A featureless round-edged 10 nm-diameter, 6 nm-thick cylindrical template was created using the Bsoft program beditimg [66]. A cubic search grid with a 12-nm spacing was created with the PEET program gridInit [67]. Template matching was done using PEET [67, 68], with a duplicate-removal cutoff distance of 6 nm. To accelerate the runs, no orientation search was done around the cylindrical axis and the resolution was attenuated starting at 70 Å on account of the smooth appearance of the template. Candidate hit lists of different cross-correlation cutoffs were generated using the PEET program createAlignedModel, then visualized together with the tomograms in 3dmod.

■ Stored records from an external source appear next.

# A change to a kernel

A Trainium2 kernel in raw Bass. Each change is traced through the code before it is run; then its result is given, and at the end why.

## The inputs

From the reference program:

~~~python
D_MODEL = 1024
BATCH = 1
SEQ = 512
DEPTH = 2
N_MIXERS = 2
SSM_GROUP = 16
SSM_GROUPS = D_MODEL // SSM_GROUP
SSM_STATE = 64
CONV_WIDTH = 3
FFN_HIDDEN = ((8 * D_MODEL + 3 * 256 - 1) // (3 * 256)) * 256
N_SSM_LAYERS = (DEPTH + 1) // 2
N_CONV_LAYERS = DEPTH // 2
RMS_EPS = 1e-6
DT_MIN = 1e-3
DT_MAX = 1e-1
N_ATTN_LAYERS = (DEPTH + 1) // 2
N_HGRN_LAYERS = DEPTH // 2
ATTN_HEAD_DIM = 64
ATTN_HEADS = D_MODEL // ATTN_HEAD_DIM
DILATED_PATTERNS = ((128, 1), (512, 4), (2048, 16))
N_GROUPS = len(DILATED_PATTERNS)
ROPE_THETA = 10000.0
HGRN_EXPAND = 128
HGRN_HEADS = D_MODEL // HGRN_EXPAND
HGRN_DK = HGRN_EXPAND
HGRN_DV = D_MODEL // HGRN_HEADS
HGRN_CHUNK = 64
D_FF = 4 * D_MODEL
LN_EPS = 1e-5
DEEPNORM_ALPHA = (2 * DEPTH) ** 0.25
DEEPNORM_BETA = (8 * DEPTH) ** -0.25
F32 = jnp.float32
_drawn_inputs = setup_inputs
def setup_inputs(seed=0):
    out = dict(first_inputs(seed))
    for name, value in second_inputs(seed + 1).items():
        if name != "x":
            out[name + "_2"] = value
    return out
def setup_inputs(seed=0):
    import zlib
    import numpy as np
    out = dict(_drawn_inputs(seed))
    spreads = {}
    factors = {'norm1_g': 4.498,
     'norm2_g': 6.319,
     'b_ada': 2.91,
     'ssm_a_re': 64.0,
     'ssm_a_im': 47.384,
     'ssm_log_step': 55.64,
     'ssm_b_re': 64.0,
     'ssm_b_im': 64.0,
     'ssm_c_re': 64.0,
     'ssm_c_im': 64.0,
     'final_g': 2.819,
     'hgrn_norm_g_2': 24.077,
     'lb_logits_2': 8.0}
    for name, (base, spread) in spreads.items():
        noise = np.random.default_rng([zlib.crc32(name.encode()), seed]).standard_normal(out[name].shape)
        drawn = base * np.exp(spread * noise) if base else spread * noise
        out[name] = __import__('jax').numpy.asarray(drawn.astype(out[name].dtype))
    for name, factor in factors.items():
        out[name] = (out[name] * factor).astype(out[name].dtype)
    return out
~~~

Classification and subtomogram analysis were done with RELION [69, 70], following the schemes in Figure S2. In the published workflow [13], each subtomogram is first averaged by projecting the entire volume (16 nm along the Z axis), which introduces contributions from particles above and below the nucleosome. To minimize the influence of other particles, pseudo-projections were created by averaging ∼ 12 nm along the Z axis, using the ot_relion_project.py script. 2-D classification using mask diameters ranging from 120 Å to 140 Å produced clear nucleosome-like classes, though the smaller masks included fewer adjacent particle densities. Particles that belonged to the most nucleosome-like classes were exported for 3-D classification, split into 10 - 20 classes using data to 20 Å resolution. To eliminate the influence of adjacent particles, a smooth cylindrical mask with a cosine-shaped edge was applied. The mask was created using beditimg and relion_mask_create. Because the GFP densities protrude from the nucleosome surface, we used a 9 nm-tall cylindrical mask.

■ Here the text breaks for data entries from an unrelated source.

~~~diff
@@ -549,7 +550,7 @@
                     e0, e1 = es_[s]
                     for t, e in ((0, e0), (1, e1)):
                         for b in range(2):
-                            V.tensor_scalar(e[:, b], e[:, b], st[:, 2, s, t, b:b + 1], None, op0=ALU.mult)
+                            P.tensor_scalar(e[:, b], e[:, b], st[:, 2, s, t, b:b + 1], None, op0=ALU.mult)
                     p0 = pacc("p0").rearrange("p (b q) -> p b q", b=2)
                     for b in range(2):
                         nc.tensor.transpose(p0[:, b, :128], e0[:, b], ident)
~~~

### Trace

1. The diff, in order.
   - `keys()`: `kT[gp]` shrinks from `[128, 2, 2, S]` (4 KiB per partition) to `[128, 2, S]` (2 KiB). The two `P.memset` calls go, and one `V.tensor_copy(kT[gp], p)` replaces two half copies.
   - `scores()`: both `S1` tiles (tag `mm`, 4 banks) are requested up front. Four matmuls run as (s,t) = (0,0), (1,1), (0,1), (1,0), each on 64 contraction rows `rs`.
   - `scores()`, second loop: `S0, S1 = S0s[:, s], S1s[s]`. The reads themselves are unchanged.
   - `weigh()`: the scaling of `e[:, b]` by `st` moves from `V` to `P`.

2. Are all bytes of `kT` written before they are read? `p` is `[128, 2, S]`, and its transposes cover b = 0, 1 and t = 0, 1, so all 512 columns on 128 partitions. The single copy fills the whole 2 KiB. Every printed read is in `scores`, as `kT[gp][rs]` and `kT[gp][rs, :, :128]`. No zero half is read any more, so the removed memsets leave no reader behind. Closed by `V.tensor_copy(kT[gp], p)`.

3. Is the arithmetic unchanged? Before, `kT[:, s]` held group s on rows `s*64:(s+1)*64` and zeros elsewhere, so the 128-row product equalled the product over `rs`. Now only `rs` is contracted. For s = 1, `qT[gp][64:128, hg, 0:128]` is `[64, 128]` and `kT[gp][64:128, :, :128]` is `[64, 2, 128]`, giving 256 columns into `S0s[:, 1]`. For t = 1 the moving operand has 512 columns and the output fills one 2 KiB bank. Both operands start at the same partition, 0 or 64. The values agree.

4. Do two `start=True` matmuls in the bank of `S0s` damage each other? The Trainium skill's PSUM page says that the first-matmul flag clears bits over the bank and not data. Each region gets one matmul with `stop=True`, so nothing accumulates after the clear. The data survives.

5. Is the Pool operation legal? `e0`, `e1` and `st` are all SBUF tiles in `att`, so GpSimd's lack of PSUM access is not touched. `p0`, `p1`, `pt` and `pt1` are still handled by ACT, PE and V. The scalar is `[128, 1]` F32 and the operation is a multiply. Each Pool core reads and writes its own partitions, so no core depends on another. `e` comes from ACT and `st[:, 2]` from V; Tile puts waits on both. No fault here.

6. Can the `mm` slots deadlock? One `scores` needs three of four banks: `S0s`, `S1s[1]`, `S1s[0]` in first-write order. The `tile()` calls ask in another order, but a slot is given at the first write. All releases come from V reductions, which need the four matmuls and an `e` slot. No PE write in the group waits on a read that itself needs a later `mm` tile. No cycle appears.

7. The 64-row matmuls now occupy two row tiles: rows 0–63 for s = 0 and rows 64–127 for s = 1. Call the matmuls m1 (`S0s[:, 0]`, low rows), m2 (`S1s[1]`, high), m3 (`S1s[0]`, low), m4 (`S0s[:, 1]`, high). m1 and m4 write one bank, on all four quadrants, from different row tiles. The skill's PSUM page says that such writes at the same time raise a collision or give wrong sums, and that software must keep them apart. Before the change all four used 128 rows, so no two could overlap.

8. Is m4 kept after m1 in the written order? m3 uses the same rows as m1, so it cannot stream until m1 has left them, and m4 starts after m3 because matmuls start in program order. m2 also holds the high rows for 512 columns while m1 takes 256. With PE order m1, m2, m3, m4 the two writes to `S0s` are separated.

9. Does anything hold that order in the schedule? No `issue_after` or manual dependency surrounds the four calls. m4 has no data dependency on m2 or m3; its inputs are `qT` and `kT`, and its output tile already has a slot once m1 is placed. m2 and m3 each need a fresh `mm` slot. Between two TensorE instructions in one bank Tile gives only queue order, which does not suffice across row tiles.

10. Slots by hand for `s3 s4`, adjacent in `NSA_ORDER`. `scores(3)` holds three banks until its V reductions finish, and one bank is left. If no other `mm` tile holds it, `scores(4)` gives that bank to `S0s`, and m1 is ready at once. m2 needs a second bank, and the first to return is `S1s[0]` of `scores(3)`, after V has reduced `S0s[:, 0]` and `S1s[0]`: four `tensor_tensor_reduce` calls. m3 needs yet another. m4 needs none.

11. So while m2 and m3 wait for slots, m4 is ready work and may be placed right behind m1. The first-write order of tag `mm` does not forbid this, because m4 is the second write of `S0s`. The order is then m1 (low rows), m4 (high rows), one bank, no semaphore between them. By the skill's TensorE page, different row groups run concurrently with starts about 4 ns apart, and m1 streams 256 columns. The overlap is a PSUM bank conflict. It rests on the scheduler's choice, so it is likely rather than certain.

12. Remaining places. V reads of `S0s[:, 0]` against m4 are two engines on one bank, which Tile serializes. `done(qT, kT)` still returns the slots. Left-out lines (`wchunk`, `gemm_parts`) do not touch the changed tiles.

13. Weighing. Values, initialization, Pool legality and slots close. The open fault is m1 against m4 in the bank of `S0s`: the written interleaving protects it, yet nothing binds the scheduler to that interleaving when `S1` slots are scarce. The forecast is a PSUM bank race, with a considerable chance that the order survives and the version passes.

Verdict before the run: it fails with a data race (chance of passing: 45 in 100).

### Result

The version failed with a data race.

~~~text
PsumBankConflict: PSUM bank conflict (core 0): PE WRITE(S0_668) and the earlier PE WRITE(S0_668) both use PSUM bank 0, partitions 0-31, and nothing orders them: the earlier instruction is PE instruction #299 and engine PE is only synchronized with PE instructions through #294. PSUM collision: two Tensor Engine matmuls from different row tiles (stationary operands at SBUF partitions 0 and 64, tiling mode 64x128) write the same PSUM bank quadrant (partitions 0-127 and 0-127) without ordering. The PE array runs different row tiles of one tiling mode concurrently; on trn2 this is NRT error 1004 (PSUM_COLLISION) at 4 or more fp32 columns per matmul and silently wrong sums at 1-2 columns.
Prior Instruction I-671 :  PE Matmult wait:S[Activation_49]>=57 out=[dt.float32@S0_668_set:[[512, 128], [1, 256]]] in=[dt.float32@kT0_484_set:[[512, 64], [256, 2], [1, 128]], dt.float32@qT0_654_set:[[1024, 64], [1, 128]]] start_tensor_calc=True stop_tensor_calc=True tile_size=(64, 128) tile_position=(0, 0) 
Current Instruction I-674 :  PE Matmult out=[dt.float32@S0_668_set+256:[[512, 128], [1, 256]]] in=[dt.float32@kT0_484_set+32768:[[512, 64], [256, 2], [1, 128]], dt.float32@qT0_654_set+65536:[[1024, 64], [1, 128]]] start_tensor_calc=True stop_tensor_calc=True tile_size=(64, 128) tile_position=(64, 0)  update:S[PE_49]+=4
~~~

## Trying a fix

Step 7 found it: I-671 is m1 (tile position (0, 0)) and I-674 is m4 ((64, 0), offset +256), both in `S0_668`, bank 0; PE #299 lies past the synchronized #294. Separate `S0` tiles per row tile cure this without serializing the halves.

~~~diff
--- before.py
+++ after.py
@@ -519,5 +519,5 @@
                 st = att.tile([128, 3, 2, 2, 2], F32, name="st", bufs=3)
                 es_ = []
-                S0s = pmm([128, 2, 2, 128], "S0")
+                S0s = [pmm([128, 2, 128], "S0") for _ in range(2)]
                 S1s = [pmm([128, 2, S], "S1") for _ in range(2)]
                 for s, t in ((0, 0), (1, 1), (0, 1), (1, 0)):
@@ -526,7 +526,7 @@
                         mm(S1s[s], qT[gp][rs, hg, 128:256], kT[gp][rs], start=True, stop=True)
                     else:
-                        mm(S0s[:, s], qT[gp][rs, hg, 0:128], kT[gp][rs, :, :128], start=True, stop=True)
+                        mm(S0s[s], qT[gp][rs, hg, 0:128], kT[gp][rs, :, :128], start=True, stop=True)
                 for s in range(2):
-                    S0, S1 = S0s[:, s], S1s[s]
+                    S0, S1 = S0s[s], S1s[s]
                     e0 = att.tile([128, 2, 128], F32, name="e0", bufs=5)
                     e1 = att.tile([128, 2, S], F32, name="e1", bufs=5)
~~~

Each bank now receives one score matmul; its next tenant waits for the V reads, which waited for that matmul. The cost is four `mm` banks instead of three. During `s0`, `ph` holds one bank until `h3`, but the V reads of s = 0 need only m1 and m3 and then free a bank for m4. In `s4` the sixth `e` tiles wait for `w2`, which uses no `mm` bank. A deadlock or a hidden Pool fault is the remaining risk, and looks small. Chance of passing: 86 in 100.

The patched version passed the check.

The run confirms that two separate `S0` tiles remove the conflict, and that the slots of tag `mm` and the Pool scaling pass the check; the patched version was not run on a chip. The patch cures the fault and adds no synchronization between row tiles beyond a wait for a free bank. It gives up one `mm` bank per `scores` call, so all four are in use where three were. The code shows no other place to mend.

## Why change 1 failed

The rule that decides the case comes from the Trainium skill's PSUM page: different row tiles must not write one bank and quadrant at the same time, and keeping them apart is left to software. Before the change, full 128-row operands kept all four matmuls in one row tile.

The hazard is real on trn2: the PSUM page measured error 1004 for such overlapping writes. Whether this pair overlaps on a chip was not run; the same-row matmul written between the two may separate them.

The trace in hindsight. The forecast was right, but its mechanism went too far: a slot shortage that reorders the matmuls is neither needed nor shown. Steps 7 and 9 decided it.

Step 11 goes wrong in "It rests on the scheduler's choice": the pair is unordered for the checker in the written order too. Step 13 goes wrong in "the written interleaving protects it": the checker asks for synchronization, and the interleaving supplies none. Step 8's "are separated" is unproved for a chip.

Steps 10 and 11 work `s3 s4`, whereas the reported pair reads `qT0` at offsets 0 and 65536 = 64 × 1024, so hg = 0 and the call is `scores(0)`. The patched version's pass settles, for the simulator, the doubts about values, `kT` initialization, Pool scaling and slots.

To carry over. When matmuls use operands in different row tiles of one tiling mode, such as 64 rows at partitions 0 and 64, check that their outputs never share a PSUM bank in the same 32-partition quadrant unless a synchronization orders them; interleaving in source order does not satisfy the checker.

As observed in our previous study [8], many nucleosomes were lost in the 2-D classification process. We therefore used the alternative workflow in which the template matching hits were directly classified in 3-D. To accommodate the increased diversity of particles (some of which would have been removed had 2-D classification been done), we used 30 - 50 classes instead of the usual 10 - 20. The direct 3-D classification runs crashed frequently, probably because the RELION memory usage scales up with the number of classes [70]. We were able to eliminate the crash problem by using higher-memory GPUs or by decreasing the number of translational search steps from 5 to 3 or 4. The canonical nucleosome classes from the lysates (with and without the GFP density) were subjected to “Gold-standard” 3-D refinement. No map sharpening was applied. Subtomogram class-average volumes were visualized with UCSF Chimera [71].

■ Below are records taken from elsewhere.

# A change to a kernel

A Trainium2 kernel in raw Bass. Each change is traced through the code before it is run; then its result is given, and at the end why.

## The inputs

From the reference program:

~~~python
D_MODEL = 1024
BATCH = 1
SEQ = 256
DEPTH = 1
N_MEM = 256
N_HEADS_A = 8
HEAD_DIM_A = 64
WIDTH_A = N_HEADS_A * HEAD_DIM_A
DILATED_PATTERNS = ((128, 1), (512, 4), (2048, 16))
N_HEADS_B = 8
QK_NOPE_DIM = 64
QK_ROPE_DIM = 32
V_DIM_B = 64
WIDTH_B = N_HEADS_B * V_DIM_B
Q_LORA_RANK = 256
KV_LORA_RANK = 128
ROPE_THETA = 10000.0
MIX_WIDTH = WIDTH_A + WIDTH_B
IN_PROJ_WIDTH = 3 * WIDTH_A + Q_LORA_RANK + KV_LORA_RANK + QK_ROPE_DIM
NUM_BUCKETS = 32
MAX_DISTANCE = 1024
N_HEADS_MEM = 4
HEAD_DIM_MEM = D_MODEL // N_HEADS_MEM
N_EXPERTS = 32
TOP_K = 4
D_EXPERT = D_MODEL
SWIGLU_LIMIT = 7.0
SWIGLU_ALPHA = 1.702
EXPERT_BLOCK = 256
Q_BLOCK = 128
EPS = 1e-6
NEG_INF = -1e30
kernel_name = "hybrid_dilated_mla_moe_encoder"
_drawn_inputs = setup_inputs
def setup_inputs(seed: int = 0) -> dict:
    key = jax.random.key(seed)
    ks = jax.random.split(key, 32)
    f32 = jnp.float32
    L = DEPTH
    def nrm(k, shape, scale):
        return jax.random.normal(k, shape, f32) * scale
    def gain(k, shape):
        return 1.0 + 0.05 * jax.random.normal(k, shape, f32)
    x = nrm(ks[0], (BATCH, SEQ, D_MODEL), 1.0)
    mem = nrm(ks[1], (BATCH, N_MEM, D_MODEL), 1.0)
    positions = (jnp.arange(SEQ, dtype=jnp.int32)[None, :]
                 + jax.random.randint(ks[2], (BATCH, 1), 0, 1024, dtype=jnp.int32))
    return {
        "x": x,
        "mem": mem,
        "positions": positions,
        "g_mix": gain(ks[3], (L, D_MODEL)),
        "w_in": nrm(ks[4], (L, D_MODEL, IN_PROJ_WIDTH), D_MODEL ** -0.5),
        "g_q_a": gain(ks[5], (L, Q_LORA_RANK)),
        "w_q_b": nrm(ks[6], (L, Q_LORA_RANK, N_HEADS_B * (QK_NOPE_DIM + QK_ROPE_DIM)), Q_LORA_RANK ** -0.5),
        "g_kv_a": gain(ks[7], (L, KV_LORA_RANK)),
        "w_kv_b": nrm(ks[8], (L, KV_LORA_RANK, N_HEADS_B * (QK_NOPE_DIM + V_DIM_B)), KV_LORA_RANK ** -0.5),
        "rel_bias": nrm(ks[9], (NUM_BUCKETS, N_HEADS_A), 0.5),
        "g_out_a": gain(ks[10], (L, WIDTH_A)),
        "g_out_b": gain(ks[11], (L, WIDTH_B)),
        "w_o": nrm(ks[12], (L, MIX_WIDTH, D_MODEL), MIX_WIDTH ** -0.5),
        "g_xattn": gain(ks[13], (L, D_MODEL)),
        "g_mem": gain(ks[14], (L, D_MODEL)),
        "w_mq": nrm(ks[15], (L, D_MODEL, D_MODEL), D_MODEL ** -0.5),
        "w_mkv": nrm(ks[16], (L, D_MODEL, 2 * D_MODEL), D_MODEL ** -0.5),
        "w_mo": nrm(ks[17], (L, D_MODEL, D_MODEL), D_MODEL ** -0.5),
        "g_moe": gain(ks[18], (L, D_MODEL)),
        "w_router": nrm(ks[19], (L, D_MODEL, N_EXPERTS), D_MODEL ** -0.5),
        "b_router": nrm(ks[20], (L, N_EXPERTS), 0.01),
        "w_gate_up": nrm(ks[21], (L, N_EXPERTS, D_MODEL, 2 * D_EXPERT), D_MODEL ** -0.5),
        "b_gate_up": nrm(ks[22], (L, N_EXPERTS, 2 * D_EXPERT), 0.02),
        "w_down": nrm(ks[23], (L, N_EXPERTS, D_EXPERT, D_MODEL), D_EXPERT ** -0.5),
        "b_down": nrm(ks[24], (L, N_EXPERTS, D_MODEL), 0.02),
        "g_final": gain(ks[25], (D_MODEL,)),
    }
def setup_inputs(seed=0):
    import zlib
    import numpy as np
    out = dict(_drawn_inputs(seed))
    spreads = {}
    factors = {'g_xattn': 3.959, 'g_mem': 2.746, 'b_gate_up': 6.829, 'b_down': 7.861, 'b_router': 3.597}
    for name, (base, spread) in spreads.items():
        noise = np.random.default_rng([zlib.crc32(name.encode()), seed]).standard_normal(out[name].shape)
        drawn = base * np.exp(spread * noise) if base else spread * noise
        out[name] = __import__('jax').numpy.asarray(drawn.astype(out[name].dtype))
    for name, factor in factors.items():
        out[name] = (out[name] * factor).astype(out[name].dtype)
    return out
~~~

Biased-reference classification control

A 14 Å-resolution density map was simulated from the yeast nucleosome crystal structure PDB 1ID3 [25] using the Bsoft program bgex. To account for the artifacts associated with defocus phase contrast and CTF correction, a 6 µm underfocus was applied and then “corrected” for using the Bsoft program bctf. The map was also subjected to the 20 Å-resolution low-pass filter that was used on the tilt series using the IMOD program mtffilter. Template matching was done using this map, but using data to higher resolution (28 Å) than that for the less-biased search above and including a search around all Euler angles. The hits were subjected to 2-D classification to remove obvious non-nucleosomal particles. Next, the hits were 3-D classified using the simulated map as an initial alignment reference. To maximize the model bias, the template was only low-pass filtered to 20 Å-resolution instead of the recommended 60 Å [13].

Data sharing

A subtomogram average of a double-GFP tagged LGY0016 nucleosome from Figure 2C has been deposited at EMDB as entry EMD-31086. The raw cryo-ET data, reconstructed tomograms presented in Table S6, and the class averages from Figures 2 – 4, S4B, and S5B have been deposited in EMPIAR under entry EMPIAR-10678.